Create a styles.css file:
body {
font-family: "Segoe UI", Tahoma, Geneva, Verdana, sans-serif;
margin: 0;
padding: 0;
background-color: #f5f5f5;
}
.container {
max-width: 800px;
margin: 0 auto;
padding: 20px;
}
h1 {
text-align: center;
color: #333;
}
.voice-controls {
display: flex;
justify-content: center;
margin-bottom: 20px;
}
button {
padding: 12px 24px;
margin: 0 10px;
border: none;
border-radius: 4px;
cursor: pointer;
font-size: 16px;
transition: background-color 0.3s;
}
#start-recording {
background-color: #4caf50;
color: white;
}
#stop-recording {
background-color: #f44336;
color: white;
}
button:disabled {
background-color: #cccccc;
cursor: not-allowed;
}
.conversation {
background-color: white;
border-radius: 8px;
padding: 20px;
box-shadow: 0 2px 5px rgba(0, 0, 0, 0.1);
height: 400px;
overflow-y: auto;
}
.message {
margin-bottom: 12px;
padding: 12px;
border-radius: 6px;
max-width: 80%;
}
.user {
background-color: #e3f2fd;
margin-left: auto;
}
.assistant {
background-color: #f1f1f1;
margin-right: auto;
}
.system,
.error {
background-color: #f8f9fa;
font-style: italic;
color: #6c757d;
margin: 0 auto;
text-align: center;
}
.error {
color: #dc3545;
}
css

Testing the Voice Interface

To test your voice interface, you need to run it on a web server.

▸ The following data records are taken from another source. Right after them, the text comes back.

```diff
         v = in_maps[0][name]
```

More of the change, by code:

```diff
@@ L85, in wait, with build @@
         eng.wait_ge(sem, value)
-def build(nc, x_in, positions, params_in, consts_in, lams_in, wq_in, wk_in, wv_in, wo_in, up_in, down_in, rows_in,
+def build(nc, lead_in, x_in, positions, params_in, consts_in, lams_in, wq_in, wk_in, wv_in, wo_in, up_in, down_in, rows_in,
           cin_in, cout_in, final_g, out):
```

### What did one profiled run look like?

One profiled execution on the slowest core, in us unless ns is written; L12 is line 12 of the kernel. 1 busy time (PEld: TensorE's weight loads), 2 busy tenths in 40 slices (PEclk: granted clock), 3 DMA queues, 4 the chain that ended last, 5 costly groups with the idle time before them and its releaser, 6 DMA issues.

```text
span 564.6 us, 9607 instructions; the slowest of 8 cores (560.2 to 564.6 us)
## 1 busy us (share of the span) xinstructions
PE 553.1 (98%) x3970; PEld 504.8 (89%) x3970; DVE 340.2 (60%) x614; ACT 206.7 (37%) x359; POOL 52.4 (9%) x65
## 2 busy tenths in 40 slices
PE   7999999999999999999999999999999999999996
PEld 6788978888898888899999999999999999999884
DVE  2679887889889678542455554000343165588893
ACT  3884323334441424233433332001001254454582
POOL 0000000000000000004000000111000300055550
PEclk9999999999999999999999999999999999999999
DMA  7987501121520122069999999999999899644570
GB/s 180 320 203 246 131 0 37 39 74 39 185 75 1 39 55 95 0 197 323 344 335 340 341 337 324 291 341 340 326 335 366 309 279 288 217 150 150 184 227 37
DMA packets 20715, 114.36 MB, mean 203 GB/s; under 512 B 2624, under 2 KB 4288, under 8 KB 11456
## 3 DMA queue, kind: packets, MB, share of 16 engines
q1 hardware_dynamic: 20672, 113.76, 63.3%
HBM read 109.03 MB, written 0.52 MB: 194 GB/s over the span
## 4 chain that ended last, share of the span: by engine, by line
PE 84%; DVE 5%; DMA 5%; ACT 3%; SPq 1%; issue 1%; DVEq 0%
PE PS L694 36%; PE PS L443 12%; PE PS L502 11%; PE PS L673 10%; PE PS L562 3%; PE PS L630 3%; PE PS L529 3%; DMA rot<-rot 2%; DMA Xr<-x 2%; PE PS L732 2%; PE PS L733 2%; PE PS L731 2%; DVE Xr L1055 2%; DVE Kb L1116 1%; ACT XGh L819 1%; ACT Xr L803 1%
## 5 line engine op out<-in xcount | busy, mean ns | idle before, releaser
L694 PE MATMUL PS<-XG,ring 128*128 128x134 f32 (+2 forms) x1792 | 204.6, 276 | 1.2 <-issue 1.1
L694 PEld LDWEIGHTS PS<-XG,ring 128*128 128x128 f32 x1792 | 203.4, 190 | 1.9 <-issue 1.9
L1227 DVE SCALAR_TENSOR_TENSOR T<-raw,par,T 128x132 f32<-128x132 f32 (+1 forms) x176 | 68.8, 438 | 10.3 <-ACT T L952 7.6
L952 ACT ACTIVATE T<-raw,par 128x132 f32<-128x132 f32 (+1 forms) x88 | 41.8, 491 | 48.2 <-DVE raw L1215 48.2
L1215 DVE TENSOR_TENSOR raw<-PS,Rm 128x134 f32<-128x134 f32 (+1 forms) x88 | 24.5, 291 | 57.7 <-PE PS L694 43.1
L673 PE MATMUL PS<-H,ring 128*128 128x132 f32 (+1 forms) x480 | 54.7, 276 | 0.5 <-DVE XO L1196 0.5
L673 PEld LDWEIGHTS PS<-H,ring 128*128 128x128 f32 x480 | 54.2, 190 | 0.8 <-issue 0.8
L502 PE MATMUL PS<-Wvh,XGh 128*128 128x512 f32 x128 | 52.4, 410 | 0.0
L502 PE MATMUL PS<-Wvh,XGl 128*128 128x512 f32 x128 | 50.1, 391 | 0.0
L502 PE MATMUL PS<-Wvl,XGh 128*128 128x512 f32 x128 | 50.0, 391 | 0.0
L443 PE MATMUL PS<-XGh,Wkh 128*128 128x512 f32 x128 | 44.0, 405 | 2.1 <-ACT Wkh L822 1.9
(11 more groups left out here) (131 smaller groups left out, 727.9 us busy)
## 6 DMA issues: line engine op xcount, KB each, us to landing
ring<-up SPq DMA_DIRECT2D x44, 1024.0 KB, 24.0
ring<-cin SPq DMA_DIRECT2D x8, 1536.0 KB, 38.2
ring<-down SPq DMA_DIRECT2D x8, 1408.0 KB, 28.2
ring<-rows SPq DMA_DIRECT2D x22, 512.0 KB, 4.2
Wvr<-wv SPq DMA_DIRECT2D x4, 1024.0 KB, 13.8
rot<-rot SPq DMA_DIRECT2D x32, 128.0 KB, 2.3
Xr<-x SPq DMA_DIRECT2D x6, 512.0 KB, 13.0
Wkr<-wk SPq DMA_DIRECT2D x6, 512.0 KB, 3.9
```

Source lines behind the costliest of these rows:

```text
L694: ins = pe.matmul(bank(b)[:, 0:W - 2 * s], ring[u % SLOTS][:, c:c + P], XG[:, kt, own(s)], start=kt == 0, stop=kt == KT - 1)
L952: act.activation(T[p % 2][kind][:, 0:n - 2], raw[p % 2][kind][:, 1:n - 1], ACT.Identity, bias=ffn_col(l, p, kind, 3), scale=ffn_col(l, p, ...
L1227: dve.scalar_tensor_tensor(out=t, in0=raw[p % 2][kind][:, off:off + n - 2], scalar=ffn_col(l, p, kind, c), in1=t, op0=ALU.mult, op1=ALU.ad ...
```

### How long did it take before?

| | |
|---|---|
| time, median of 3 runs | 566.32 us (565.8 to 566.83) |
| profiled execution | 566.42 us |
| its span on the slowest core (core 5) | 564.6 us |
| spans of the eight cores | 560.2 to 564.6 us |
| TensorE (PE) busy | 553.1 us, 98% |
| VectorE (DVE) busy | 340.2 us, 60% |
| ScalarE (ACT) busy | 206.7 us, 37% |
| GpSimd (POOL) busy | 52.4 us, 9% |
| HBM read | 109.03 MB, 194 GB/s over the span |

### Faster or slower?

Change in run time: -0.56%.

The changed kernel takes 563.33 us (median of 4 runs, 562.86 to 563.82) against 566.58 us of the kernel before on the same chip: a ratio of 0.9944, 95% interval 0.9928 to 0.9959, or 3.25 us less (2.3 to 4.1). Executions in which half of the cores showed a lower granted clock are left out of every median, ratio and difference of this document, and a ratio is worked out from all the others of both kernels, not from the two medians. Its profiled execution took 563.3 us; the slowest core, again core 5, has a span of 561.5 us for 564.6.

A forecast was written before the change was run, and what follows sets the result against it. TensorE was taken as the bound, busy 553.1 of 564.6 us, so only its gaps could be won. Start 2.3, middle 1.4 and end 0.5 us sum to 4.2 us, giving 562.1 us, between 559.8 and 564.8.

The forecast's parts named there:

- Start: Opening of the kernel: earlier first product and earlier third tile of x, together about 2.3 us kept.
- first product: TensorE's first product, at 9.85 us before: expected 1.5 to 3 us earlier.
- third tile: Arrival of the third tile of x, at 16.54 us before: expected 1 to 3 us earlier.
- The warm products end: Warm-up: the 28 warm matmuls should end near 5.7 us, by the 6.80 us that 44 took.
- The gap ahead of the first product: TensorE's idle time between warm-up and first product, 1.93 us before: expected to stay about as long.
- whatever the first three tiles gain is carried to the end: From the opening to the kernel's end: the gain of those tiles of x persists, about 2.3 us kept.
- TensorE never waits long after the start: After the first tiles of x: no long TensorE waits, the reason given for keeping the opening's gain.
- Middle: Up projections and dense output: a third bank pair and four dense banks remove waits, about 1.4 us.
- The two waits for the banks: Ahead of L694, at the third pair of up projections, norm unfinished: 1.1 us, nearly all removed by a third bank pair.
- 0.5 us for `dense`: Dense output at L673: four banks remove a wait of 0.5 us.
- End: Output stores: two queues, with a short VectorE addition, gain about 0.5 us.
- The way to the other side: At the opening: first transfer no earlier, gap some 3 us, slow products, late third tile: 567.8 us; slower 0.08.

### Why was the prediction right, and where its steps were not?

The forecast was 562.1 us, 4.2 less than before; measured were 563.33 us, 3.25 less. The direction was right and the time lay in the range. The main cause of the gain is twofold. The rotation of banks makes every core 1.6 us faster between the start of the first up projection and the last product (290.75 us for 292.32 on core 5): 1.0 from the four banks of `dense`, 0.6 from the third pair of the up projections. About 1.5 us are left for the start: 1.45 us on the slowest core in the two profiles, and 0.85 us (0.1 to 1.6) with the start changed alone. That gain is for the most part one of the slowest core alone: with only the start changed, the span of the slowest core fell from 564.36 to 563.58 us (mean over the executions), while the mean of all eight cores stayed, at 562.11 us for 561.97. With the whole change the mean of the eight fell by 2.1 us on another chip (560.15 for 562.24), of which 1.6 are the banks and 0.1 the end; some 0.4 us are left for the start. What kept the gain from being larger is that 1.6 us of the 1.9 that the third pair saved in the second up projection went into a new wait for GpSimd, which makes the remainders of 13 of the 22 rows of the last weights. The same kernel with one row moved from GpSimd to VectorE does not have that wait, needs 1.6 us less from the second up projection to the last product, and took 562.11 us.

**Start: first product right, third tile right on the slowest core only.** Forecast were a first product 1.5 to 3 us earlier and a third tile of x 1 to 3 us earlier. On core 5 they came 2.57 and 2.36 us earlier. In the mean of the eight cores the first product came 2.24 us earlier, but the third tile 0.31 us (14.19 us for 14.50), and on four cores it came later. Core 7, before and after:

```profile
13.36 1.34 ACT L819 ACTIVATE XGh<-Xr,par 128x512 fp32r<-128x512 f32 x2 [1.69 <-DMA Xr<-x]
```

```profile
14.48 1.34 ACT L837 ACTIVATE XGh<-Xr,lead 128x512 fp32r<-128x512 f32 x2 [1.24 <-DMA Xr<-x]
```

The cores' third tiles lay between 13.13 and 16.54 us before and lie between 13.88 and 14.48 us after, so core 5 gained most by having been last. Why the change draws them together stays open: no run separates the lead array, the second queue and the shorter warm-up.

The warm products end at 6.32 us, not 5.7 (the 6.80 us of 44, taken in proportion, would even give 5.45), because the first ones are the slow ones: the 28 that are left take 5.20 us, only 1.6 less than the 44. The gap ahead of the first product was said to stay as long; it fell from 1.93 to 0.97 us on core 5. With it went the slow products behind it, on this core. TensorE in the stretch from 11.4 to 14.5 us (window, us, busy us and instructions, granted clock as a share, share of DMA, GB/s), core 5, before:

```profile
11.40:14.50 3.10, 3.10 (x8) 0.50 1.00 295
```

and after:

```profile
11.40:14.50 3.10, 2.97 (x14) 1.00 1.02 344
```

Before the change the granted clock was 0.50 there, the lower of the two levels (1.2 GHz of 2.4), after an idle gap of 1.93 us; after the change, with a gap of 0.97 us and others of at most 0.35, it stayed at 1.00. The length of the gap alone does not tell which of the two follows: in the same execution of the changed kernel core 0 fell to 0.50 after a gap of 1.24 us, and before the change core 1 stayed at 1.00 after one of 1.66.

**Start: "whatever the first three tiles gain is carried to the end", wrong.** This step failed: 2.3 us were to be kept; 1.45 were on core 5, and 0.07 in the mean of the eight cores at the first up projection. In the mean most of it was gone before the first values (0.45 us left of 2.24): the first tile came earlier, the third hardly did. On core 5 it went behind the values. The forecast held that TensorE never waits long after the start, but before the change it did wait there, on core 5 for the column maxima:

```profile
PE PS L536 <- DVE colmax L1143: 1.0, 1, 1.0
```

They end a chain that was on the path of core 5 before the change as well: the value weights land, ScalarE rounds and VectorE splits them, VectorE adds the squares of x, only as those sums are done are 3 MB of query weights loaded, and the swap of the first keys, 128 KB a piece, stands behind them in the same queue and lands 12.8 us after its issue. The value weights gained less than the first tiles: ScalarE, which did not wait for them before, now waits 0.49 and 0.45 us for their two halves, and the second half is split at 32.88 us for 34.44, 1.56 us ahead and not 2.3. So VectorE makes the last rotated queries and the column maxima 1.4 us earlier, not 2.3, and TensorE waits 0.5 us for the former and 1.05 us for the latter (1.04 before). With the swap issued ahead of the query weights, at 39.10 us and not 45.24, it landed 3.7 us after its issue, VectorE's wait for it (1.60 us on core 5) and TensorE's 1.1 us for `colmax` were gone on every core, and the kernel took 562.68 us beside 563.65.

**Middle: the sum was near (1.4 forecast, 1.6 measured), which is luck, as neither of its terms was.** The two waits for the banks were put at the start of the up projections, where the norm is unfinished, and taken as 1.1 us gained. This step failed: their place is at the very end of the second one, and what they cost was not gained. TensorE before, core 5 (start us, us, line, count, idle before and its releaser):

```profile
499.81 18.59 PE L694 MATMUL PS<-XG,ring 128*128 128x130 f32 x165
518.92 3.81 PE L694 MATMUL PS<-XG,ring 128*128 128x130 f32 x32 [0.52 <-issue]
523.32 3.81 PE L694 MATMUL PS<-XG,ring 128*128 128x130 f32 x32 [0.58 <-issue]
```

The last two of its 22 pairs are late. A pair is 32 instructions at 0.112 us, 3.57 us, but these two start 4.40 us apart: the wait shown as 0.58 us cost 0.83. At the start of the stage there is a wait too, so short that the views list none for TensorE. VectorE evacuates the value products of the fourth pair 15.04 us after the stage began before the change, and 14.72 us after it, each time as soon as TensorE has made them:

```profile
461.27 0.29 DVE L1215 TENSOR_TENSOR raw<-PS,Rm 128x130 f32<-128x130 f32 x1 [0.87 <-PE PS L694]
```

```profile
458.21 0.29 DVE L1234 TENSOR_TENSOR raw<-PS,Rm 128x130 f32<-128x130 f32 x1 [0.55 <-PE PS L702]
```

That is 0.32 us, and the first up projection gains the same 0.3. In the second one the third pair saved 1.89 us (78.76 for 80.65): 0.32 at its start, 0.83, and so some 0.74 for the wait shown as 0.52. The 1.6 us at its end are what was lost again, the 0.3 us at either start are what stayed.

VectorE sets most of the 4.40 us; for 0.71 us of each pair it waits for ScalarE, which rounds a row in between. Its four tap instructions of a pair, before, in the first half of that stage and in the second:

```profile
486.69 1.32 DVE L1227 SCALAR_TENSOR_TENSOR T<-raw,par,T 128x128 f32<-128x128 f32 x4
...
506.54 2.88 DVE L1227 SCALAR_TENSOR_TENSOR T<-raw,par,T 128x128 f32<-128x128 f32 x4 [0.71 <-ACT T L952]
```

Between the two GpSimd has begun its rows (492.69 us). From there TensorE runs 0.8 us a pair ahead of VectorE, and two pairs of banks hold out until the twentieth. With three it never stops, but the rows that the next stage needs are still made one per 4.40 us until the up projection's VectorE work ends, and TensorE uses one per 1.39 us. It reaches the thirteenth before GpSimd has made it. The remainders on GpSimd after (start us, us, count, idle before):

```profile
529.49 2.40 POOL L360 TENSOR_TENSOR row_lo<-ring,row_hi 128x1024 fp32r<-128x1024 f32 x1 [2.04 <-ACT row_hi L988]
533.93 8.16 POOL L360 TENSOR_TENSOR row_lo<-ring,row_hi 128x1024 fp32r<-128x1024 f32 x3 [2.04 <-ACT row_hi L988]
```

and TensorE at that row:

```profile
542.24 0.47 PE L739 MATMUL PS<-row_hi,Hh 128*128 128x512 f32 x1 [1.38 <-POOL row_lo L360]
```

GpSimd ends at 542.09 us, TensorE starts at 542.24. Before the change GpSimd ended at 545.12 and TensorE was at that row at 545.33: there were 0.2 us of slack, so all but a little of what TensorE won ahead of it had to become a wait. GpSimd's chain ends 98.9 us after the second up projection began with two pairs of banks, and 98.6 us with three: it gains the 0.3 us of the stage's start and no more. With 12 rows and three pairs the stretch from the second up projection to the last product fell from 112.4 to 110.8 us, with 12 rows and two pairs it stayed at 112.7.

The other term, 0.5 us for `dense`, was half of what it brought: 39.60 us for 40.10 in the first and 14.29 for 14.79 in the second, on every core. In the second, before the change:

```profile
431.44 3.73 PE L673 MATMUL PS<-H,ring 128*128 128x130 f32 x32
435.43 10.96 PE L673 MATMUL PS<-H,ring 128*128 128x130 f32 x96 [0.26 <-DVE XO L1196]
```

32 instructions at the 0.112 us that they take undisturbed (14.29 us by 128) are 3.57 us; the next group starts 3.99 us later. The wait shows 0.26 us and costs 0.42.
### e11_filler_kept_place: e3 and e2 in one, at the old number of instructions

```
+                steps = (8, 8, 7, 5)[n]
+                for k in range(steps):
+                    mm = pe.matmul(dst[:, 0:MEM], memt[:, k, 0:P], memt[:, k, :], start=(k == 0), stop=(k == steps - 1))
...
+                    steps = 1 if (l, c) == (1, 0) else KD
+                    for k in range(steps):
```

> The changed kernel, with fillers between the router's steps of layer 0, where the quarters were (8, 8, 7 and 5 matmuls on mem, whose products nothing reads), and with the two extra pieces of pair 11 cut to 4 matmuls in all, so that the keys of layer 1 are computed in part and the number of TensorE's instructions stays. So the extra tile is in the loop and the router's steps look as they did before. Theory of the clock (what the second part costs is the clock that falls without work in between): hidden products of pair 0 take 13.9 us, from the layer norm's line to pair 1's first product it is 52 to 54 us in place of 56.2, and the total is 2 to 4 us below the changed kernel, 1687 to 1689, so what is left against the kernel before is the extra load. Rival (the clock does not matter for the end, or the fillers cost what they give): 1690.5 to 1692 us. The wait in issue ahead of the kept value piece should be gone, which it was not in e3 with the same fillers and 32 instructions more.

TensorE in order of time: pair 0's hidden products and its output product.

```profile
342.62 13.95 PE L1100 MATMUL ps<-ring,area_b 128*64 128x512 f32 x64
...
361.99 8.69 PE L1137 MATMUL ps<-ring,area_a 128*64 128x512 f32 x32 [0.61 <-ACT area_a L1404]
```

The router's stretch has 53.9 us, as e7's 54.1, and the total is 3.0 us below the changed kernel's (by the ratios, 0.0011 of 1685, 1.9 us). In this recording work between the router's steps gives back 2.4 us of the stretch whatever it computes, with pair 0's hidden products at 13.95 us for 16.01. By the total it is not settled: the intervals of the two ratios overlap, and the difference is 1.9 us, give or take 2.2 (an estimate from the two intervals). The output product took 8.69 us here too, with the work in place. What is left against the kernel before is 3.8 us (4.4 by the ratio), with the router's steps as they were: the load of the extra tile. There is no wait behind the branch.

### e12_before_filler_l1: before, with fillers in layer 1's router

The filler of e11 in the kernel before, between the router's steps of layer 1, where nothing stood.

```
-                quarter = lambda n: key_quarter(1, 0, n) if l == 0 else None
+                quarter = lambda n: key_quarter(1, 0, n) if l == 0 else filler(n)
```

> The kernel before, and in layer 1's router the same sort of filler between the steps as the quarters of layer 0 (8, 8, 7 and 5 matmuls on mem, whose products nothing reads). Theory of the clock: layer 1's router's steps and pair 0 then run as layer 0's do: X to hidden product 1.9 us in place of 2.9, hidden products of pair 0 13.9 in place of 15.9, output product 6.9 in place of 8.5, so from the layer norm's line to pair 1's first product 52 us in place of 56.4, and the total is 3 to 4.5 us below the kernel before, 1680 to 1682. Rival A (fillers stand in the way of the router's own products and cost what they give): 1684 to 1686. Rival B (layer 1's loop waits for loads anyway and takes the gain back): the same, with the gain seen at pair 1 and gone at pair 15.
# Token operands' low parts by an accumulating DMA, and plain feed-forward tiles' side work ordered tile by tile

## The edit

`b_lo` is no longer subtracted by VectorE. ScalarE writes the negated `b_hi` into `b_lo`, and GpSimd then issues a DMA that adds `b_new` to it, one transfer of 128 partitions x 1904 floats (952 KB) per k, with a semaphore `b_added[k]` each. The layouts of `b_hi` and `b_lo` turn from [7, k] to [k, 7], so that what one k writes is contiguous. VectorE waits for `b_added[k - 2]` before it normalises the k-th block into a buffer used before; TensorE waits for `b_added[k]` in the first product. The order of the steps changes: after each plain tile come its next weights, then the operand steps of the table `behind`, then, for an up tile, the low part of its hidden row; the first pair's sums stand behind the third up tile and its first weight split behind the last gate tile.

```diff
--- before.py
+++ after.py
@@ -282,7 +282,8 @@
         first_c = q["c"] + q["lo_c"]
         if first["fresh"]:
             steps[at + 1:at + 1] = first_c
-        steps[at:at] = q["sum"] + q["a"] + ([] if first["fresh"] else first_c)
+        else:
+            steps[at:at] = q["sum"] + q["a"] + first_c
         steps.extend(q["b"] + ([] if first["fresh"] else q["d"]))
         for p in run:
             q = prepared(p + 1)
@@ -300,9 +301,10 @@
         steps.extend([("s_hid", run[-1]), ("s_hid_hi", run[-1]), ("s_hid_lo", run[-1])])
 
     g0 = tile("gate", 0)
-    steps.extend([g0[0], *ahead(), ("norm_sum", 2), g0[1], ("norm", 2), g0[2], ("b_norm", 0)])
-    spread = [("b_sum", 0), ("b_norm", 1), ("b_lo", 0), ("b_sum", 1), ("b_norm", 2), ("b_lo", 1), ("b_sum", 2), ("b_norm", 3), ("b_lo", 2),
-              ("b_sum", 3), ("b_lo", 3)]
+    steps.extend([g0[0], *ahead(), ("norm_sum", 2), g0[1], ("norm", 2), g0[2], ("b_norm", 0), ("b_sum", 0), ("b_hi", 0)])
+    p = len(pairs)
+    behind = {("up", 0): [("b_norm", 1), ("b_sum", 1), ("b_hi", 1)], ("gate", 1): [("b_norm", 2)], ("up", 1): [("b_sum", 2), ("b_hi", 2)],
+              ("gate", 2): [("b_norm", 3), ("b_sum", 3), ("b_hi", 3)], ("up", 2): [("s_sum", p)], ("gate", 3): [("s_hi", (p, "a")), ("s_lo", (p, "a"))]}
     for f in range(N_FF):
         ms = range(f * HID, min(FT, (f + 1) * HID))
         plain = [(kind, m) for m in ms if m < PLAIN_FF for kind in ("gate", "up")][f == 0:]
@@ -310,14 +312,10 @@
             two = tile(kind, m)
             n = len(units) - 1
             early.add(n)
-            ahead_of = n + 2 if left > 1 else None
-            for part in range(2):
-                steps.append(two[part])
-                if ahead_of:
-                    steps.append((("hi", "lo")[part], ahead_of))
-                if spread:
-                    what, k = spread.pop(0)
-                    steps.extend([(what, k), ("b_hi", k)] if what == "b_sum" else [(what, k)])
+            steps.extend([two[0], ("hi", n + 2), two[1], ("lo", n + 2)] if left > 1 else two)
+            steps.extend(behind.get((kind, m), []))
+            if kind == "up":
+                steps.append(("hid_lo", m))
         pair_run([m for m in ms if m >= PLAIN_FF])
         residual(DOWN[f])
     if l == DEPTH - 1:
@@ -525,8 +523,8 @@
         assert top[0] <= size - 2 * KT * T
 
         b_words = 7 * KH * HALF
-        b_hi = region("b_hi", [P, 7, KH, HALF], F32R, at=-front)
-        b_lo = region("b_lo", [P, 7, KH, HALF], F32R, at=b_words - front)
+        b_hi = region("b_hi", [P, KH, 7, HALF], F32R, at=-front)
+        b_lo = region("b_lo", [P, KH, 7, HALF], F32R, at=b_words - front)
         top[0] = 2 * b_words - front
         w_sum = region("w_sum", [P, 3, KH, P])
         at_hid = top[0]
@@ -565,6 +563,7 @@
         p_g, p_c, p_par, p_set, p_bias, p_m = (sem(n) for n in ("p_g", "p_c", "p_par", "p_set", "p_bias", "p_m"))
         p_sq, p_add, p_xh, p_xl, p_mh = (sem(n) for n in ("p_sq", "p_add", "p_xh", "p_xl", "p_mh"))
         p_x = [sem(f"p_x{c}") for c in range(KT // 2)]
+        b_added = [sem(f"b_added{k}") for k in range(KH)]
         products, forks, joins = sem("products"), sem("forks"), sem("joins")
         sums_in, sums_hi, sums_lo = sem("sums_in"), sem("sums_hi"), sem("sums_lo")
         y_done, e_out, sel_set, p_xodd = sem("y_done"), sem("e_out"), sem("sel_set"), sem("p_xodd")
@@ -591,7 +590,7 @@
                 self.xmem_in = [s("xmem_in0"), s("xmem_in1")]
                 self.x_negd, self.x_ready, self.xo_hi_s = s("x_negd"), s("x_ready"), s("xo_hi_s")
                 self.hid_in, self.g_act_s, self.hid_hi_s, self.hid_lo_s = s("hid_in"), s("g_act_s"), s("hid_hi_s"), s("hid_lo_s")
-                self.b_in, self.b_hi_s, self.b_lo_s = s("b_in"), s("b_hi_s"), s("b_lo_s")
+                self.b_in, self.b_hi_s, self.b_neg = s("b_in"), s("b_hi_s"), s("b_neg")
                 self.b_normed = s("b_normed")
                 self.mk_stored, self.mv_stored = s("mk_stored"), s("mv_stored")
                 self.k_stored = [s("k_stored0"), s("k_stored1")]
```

You can use a simple development server:
# If you have Node.js installed
npx serve
# Or with Python 3
python -m http.server
bash
Open your browser and navigate to the local server (typically http://localhost:5000 or http://localhost:8000). Grant microphone permissions when prompted.

Further Enhancements

This basic implementation can be enhanced in several ways:
  1. Add conversation history storage
  2. Implement voice activity detection for automatic recording
  3. Add voice preferences (gender, tone, speed)
  4. Implement a more sophisticated UI with visual feedback
  5. Add authentication and user profiles

Conclusion

You've now built a basic voice interface using Addis AI's Text-to-Speech and Speech-to-Text capabilities. This implementation demonstrates the fundamental workflow for voice applications:
  1. Record user audio
  2. Transcribe audio to text
  3. Process text with AI
  4. Convert AI response to speech
  5. Play the speech response
For more advanced implementations, see our API Reference and explore our other Examples.
Note: This tutorial uses basic browser APIs for audio recording. For production applications, consider using more robust audio libraries and implementing proper error handling.